Go Daddy advises its customers of the 60-day lock process right up front, prior to the customer making any change to the registrant name or organization field. When a customer attempts to update this information, conspicuous language is displayed, reminding the customer that the domain name may not be transferred for 60 days following the change. The customer must affirmatively check two boxes stating that he still wishes to make the change. The lock is triggered only in the event that the customer chooses to proceed. Should the customer not agree with the terms of the lock, there is an easy solution. He may simply transfer the name to another registrar, and THEN change the registrant name or organization.
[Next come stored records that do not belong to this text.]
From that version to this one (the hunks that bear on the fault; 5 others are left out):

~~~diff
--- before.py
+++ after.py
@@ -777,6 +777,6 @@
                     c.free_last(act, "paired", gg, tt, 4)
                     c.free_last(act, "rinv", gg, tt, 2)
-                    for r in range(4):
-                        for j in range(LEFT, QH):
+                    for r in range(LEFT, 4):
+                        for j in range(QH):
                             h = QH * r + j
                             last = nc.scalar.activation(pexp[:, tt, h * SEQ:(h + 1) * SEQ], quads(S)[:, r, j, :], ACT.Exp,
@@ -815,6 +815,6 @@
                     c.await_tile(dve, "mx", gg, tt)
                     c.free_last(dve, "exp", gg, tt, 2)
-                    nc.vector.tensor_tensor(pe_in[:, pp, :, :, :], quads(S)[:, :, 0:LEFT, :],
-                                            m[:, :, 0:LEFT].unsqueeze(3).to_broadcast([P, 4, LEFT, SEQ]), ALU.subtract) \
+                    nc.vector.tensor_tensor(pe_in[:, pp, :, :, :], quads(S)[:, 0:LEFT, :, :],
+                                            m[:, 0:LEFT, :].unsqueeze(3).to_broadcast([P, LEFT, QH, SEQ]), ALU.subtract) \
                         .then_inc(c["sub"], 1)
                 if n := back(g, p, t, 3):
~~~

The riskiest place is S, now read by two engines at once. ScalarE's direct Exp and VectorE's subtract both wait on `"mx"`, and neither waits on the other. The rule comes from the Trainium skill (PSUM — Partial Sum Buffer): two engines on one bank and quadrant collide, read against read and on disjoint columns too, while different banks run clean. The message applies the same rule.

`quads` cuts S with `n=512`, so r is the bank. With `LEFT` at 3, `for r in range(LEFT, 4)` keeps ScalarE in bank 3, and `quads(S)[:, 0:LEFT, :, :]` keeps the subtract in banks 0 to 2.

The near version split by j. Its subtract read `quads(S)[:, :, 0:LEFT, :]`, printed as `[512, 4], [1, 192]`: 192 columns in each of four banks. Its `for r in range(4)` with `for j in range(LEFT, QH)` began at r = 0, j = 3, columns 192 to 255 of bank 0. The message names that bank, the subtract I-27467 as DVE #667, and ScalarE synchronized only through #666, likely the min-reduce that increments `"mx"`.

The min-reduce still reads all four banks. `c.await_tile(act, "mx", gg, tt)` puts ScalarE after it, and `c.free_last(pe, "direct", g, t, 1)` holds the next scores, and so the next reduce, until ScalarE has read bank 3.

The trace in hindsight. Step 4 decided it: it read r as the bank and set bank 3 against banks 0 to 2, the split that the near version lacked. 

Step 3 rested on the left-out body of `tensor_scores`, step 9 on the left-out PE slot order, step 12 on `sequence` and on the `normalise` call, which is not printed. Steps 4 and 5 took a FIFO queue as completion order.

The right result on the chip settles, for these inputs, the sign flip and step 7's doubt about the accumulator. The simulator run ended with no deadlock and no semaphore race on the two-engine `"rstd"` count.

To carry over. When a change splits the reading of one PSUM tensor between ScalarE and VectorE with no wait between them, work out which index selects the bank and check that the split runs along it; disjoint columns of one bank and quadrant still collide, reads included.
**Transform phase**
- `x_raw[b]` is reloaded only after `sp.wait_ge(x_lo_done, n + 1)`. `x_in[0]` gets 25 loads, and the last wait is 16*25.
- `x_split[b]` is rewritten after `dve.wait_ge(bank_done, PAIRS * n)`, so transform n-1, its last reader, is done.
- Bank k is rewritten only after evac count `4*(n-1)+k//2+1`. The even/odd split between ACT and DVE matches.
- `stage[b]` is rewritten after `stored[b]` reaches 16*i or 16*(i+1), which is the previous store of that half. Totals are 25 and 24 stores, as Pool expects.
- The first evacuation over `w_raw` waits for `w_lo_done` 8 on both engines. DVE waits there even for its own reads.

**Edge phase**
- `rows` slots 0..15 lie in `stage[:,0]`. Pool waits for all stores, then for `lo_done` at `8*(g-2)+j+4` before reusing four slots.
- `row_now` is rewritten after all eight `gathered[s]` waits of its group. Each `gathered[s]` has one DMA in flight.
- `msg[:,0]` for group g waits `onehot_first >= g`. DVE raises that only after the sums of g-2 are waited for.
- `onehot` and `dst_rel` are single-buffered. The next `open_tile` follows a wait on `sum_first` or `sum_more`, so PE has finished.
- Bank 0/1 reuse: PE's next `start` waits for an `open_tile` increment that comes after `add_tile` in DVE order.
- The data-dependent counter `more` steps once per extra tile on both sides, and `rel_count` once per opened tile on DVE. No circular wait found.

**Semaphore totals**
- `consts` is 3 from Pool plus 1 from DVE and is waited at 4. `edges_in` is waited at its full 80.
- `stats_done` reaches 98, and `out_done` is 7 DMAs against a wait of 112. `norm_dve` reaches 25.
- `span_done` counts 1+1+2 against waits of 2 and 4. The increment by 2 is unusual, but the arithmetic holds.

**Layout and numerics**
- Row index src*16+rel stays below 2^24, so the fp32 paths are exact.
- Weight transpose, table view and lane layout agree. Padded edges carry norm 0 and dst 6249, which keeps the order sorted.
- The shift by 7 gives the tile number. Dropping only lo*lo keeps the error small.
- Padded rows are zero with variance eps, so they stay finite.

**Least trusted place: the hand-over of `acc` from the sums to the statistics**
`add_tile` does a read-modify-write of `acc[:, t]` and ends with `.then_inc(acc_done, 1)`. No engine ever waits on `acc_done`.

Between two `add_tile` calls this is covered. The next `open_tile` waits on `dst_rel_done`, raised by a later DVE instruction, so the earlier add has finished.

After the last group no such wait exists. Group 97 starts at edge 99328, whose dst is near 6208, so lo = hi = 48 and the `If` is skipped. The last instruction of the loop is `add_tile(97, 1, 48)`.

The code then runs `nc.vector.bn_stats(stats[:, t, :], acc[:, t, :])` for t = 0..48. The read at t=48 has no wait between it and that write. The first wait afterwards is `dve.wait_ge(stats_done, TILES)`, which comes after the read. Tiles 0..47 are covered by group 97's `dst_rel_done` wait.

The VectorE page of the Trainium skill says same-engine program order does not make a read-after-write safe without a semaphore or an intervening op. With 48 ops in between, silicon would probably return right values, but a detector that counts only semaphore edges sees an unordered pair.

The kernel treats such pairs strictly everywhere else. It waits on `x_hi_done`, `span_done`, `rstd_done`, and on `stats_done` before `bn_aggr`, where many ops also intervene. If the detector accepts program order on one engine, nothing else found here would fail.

The vast majority of legitimate names changes and transfers are handled in this way.
Go Daddy’s practices with respect to the 60-day lock have been thoroughly examined by ICANN in relation to the ICANN Inter-Registrar Transfer Policy and the 2008 Advisory interpreting that Policy. The lock doesn’t implicate the Policy or Advisory in any way. Under the Policy, WHOIS updates are allowable at any time, and are not grounds for denying a transfer. The fields addressed by the 60-day lock,registrant name and organization, go beyond a simple WHOIS update. Instead, they act to essentially reassign the domain name registration to a new responsible party, the newly-named registrant.
The 60-day lock is just one of many measures Go Daddy has implemented to preserve the security and integrity of our customers’ domain names, and it is a big part of the reason we are so successful in doing so. Time and again, the 60-day lock has proven to be an effective tool in assisting us to thwart hijacking attempts and to recover hijacked domain names, and we have done so thousands of times already this year. No, fellow bloggers, the lock is not a devious ploy to keep domain names registered at Go Daddy. We have no interest in holding customers or domain names hostage. We prefer to rely on our low prices and industry-best service. Oh, and the world-class security practices that protect our customers from the threat of domain name hijacking.
We here at the Rudy Syndrome enthusiastically encourage Messrs Raymond, Perlow and/or Murphy to dispute the foregoing. But, inasmuch as it is purely based in fact, we doubt they will bother to submit a post.